I don't really see it. I think it's important to win on both fronts.
- Watermarks are optional by AI provider so bad actors will circumvent by using another provider
- GH project proves watermarks can be removed
Given these, trying to ensure "truth" is a futile effort unfortunately, and watermarking only gives companies advantage to violate privacy
Now Nancy, a tech-phobic waitress who has a grudge against her coworker can make up an entire scenario with one prompt and her colleagues might blindly believe her.
Let's not pretend they're the same thing.
Gen AI is inevitable. Watermarking is likely futile. But in my opinion it is still very important to discuss how, as a society, we're going to live in a post-truth world now that anybody can, IN SECONDS, not only fabricate a story but also spread it to thousands of people through their social media.

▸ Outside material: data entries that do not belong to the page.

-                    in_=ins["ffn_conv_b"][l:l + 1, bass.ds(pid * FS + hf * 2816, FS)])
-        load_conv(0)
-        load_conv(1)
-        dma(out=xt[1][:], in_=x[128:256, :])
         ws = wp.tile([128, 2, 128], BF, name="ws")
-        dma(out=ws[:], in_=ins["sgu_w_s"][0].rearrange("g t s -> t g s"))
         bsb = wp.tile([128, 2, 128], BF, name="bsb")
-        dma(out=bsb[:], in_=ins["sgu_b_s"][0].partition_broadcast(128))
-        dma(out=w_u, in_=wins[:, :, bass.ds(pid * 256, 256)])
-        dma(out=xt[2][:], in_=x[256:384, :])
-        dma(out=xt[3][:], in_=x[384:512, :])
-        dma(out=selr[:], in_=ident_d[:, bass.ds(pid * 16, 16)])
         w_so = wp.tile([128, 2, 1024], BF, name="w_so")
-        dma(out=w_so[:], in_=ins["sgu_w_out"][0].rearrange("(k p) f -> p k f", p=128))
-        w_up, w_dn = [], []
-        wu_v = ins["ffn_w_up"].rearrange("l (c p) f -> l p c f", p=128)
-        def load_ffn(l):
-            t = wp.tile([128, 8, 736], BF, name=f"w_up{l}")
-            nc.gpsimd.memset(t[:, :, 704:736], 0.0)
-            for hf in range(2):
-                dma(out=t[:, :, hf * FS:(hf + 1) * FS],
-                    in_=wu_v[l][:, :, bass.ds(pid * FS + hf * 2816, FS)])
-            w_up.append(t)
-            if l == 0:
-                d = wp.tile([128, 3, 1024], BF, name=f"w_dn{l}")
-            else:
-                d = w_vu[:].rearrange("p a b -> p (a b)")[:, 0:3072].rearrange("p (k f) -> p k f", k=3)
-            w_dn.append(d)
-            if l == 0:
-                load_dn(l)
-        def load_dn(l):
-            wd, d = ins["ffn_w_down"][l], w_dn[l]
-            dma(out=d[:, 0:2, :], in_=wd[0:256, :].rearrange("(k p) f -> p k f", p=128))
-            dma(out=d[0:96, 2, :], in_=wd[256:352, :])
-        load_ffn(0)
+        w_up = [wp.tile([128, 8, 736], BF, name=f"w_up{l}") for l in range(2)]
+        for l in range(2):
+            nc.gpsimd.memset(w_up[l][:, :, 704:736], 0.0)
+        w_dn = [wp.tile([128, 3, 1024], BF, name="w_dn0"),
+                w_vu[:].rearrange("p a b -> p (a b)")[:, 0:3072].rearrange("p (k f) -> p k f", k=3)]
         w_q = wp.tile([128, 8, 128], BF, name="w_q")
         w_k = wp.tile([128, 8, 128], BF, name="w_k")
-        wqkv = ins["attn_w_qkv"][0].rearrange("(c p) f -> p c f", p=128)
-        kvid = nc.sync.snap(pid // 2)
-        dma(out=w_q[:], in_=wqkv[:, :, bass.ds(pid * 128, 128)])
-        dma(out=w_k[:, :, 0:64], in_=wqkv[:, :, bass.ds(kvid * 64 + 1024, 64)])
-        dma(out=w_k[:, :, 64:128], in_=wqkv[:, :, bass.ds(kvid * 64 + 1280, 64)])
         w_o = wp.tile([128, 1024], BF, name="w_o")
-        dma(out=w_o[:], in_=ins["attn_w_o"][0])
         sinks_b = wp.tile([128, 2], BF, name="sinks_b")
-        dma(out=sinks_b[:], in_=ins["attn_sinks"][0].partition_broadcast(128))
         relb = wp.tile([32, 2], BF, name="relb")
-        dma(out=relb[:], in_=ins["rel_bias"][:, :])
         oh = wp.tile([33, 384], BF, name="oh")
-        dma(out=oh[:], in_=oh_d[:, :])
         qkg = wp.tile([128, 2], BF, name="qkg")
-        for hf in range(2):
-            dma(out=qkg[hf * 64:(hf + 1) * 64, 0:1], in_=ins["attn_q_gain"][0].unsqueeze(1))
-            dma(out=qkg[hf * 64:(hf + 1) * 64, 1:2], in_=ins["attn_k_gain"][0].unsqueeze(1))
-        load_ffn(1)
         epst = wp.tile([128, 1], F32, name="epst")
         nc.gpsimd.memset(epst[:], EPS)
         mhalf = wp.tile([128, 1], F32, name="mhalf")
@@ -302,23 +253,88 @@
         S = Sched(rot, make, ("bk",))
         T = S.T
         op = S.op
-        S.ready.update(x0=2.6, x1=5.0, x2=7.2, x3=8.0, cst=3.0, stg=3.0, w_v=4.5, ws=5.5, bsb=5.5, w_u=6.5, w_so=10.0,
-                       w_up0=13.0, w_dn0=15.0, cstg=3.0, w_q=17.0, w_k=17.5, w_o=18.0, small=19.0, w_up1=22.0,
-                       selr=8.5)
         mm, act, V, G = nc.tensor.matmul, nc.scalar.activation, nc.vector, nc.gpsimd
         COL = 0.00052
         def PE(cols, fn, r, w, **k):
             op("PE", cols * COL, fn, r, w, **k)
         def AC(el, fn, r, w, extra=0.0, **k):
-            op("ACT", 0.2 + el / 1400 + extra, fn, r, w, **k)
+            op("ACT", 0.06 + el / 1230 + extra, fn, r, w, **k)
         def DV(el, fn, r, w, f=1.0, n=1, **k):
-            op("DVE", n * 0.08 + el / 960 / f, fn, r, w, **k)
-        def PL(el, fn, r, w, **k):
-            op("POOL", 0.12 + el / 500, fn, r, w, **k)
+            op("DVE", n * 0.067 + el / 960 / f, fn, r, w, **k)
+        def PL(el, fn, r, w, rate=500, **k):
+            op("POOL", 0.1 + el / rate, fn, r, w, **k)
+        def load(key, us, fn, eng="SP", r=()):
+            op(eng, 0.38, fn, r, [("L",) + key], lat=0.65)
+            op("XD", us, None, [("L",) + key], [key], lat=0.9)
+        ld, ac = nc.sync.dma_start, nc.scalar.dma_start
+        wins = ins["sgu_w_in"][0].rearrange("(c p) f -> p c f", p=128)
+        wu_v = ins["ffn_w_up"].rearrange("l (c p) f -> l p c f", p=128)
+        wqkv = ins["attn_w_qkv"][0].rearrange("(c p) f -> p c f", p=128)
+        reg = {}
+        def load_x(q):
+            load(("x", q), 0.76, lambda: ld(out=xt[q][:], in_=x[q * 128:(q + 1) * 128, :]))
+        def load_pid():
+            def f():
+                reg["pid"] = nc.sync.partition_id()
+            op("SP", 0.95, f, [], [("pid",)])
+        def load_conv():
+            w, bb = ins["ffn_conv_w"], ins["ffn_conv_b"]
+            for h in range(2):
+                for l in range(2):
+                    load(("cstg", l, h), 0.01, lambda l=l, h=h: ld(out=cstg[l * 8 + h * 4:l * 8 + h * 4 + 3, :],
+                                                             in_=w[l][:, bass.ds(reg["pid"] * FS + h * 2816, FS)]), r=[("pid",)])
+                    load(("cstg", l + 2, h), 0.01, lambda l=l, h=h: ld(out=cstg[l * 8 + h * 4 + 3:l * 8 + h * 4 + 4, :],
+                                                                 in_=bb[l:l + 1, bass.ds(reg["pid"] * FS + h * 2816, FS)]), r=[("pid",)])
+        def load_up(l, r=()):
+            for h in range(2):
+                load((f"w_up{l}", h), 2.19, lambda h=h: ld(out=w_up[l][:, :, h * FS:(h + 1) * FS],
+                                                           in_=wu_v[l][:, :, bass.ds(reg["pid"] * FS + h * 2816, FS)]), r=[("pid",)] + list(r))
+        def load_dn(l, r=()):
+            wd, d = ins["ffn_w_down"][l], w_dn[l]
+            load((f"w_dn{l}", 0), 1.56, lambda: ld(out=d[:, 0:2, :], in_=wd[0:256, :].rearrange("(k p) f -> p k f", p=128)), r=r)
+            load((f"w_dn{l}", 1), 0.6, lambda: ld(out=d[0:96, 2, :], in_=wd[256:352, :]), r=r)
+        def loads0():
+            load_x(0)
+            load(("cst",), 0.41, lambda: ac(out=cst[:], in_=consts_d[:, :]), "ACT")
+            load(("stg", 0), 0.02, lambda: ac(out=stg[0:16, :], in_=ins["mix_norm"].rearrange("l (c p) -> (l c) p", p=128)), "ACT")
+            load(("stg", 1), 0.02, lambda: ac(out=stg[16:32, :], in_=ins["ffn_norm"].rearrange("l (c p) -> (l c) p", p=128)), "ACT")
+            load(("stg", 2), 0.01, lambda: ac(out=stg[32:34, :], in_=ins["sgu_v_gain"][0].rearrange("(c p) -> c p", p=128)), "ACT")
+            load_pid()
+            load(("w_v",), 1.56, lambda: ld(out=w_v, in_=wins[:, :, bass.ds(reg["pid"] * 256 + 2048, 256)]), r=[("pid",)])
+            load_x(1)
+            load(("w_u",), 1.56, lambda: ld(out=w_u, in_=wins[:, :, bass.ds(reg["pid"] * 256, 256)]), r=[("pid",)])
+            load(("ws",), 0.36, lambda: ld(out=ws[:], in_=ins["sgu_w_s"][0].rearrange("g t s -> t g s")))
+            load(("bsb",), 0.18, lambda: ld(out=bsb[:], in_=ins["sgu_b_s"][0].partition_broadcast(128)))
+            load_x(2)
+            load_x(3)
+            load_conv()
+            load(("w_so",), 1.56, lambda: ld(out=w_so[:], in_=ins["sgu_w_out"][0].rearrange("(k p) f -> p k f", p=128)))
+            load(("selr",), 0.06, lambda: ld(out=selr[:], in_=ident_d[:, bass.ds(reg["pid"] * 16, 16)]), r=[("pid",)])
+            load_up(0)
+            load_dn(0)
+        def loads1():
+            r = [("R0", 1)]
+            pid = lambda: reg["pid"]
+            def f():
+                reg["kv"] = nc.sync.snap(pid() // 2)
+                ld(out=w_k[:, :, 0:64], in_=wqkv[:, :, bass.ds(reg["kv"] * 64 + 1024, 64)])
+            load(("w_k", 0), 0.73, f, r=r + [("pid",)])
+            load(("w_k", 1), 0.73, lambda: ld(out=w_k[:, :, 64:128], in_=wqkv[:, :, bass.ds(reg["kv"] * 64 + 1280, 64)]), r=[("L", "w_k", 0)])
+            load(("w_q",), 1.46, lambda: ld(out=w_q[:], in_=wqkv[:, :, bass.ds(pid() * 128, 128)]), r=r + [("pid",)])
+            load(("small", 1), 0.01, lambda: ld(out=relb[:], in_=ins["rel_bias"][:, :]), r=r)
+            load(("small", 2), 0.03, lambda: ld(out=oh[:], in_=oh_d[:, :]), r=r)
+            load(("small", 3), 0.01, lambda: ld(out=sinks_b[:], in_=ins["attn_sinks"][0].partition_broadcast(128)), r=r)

"Don't trust what you see on the Internet. Trust instead what you read in a reputable daily newspaper, or Peter Jennings or Tom Brokaw on the nightly news, or BBC World News."
Today, the Internet, especially the part which is not trustable, has nearly finished killing most of the "trustworthy" news sources, by outcompeting them for ad dollars - by being way better at targeting ads (e.g. Meta) and by scientifically perfecting addiction (e.g. TikTok). What remains is mostly controlled by governments and has far from a perfect record of being fact-based and impartial.[1] There are a ton of independent people out there in good faith posting facts on the Internet, but we just agreed that we shouldn't trust what we see on the Internet.

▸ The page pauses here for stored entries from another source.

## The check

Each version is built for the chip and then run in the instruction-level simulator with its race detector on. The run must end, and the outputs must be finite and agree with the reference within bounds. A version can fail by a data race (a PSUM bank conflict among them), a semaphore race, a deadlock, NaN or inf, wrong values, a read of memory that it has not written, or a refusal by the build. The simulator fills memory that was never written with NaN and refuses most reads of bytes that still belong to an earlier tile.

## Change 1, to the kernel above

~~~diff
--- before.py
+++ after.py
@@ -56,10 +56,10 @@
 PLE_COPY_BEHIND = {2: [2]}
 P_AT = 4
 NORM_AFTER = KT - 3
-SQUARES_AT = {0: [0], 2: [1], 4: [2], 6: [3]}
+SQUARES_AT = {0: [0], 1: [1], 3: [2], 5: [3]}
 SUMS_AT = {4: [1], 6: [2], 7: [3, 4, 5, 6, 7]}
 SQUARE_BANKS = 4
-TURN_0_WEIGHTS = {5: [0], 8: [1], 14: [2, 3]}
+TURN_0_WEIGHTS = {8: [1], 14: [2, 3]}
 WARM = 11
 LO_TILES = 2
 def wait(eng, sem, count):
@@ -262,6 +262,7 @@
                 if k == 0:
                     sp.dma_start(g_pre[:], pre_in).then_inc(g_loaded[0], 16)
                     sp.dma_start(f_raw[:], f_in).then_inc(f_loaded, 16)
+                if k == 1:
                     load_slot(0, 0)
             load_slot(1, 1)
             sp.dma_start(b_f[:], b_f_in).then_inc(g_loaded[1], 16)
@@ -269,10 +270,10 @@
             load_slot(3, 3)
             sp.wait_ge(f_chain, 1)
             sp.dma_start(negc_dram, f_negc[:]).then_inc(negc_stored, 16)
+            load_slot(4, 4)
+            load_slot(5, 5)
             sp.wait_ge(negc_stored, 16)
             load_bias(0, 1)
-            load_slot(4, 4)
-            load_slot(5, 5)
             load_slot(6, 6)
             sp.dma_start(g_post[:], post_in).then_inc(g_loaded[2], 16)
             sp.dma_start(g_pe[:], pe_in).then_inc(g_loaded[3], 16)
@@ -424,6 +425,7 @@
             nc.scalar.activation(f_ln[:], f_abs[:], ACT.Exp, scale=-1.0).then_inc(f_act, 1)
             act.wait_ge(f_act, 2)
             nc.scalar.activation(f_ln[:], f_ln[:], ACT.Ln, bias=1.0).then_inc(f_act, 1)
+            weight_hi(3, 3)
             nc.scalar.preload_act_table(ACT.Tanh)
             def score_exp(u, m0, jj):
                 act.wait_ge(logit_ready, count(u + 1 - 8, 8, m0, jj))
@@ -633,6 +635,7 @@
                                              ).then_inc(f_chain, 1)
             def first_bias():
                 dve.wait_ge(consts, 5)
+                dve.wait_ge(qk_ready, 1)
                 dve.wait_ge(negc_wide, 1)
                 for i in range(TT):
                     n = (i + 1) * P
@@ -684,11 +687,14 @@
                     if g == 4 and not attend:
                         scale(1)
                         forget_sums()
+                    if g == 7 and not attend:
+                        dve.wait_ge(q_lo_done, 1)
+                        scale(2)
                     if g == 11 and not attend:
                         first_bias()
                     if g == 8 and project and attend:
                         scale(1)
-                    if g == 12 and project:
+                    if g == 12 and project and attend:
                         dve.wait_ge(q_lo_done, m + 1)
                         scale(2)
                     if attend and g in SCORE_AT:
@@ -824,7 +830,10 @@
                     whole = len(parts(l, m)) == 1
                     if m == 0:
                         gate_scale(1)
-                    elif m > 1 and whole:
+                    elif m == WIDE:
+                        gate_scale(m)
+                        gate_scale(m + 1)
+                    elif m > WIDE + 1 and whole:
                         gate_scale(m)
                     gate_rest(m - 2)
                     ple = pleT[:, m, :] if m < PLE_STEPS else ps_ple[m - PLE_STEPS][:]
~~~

So doesn't this become "Don't trust anything"? And doesn't that, in practice, get implemented as "Don't trust anything that challenges what you believe to be true"? This feels like a really, really bad change to our society - and I'd argue it's already completely happened.
[1] https://apnews.com/article/bbc-gaza-documentary-hamas-sancti...
[1] https://news.gallup.com/poll/695762/trust-media-new-low.aspx
[2] https://www.businessinsider.com/these-6-corporations-control...
Effective democracy requires an informed voter base. Society requires its constituents to be invested in its continuity. Neither of those is achievable when we completely discard trust.
AI kind of makes this worse, but also only barely. Because most people really ought to know by now that almost any content could be AI, a video of, say, Trump kicking a baby or violating a goat wouldn't convince anyone that those acts happened (unless they already believed they happened).
Thing is, we're so flooded in biased BS, and no one has any incentive to produce non-sensational, factual news. I absolutely see 'post-truth' as the inevitability. You can't "weed a garden" when it is 100% weeds. The term "news" will cease to mean facts, and just become a branch of entertainment. Kind of the way "Reality TV" went from being supposedly a documentary (e.g. COPS) to just being a flavor of entertainment, where nothing needs to be real.
Do you want to make it easier for the next Stalin?
In reality, all images will cease to be trustworthy and there's nothing that can be done about this.
I’m also Canadian.
Without truth freedom and privacy are endangered too.
The other comment talks about laws that can already handle that. How if images, video and audio aren’t reliable proof anymore?
Also note that people have been falling for obviously watermarked videos already.
And even if they weren't, wouldn't that just make them more gullible towards non-watermarked models?